--- START ---

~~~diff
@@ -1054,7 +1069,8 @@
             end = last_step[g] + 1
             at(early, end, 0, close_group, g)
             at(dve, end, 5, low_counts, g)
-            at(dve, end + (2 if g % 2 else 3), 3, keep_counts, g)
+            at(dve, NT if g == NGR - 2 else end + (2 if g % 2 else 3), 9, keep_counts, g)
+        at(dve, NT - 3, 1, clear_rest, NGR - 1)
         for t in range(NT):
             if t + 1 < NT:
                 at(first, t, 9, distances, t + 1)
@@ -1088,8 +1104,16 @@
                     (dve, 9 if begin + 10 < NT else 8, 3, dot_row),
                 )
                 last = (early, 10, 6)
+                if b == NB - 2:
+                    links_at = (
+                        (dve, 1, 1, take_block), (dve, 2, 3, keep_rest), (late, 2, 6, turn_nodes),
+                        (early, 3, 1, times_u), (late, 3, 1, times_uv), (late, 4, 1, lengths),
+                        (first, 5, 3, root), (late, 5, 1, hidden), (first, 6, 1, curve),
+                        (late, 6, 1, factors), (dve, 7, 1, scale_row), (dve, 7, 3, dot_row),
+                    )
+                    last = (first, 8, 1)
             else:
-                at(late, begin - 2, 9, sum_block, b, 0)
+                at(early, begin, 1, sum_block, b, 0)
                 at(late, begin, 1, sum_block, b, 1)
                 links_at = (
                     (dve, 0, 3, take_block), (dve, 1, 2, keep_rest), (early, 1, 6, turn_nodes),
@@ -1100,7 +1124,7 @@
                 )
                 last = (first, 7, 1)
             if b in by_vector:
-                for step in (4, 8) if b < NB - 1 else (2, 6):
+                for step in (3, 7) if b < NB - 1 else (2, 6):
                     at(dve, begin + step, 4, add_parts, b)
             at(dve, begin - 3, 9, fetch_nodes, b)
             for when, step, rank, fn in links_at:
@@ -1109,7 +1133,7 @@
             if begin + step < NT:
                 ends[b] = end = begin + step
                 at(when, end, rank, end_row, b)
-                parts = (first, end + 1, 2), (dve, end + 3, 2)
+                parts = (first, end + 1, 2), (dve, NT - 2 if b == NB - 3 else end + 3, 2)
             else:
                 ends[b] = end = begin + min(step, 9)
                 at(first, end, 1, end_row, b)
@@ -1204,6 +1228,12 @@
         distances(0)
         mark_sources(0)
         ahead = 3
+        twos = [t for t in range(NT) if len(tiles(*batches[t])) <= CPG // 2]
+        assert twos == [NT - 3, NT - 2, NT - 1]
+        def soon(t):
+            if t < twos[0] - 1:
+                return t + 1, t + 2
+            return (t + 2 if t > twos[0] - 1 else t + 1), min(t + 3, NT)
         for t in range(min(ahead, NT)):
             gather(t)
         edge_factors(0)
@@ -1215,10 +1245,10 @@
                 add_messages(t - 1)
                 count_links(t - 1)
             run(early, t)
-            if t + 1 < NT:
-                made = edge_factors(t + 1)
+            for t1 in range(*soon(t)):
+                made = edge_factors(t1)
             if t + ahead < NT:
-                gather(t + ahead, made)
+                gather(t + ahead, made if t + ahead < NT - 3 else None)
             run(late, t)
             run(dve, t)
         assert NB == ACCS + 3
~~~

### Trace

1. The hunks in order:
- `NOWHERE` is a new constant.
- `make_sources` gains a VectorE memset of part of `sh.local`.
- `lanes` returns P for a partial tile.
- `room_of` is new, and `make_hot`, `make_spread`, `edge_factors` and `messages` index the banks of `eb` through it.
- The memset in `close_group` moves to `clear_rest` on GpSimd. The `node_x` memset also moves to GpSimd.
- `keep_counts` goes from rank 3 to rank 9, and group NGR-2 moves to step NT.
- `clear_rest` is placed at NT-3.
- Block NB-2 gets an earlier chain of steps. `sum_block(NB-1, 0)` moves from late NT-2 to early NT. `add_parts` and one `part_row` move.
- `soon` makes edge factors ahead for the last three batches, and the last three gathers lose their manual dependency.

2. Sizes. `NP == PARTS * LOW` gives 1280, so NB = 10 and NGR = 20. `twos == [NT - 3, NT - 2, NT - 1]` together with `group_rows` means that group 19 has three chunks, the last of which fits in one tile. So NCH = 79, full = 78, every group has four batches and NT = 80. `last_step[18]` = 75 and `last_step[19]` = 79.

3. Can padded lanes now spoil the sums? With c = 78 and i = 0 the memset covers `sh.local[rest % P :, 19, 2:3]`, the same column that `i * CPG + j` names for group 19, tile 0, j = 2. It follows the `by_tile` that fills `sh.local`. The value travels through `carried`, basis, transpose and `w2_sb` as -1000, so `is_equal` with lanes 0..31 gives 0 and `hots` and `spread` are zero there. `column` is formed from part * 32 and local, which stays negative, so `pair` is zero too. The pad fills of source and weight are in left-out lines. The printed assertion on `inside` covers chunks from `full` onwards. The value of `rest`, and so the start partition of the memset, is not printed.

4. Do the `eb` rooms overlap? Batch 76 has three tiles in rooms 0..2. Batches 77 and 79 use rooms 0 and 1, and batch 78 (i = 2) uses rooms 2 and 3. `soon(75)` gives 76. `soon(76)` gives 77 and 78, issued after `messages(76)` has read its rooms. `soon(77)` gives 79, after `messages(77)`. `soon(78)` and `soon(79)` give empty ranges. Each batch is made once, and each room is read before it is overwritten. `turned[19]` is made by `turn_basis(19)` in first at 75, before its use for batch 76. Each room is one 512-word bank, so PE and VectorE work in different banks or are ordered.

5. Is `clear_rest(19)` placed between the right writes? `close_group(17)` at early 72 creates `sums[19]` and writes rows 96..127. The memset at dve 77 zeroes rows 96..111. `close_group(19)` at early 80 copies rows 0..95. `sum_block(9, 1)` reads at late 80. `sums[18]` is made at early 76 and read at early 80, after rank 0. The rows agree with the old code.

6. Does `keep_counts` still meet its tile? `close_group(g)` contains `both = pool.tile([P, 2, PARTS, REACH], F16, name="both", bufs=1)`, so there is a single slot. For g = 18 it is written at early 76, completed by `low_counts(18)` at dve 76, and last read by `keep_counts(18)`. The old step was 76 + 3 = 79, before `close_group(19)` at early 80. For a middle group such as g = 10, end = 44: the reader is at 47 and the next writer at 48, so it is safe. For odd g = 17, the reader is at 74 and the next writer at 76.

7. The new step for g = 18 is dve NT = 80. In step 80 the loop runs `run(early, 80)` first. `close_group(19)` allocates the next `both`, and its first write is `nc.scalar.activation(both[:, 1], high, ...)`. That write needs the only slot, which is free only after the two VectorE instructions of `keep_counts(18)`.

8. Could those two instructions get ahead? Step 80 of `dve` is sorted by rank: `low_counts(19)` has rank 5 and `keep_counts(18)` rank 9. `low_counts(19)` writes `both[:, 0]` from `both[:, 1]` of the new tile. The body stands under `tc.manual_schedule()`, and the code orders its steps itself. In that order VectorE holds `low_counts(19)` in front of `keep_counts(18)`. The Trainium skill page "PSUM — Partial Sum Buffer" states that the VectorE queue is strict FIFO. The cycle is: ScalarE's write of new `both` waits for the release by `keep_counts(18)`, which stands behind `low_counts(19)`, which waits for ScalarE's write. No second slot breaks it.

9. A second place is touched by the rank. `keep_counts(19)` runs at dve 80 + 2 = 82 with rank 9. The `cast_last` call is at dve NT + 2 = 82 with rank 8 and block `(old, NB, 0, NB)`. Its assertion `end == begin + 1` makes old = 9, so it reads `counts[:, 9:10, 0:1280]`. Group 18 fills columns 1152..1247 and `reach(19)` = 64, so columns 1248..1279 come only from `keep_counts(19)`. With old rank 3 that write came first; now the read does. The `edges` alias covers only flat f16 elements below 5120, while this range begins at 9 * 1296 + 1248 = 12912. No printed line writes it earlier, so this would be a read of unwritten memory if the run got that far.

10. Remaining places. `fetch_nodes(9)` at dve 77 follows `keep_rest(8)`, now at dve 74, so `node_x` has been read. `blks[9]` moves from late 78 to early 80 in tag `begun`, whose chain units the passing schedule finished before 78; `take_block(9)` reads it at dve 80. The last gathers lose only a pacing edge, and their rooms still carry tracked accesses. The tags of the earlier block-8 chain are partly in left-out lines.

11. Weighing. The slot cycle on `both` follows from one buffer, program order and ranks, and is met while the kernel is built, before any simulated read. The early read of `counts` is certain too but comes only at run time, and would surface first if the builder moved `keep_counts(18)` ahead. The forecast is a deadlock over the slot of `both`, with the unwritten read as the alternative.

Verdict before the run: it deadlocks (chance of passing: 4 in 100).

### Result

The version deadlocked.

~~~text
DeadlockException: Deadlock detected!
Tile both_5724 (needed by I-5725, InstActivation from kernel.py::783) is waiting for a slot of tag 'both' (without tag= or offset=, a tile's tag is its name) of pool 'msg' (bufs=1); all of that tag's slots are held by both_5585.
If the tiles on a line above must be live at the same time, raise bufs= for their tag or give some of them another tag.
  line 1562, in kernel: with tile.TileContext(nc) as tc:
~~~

--- END ---

• **What is required**:
Set down, exactly as they appear above, all lines from the one that has "- Block NB-2" down to the one that has "gives 1280, so", including those two and no others.

• **Solution for this task**:
- Block NB-2 gets an earlier chain of steps. `sum_block(NB-1, 0)` moves from late NT-2 to early NT. `add_parts` and one `part_row` move.
- `soon` makes edge factors ahead for the last three batches, and the last three gathers lose their manual dependency.

2. Sizes. `NP == PARTS * LOW` gives 1280, so NB = 10 and NGR = 20. `twos == [NT - 3, NT - 2, NT - 1]` together with `group_rows` means that group 19 has three chunks, the last of which fits in one tile. So NCH = 79, full = 78, every group has four batches and NT = 80. `last_step[18]` = 75 and `last_step[19]` = 79.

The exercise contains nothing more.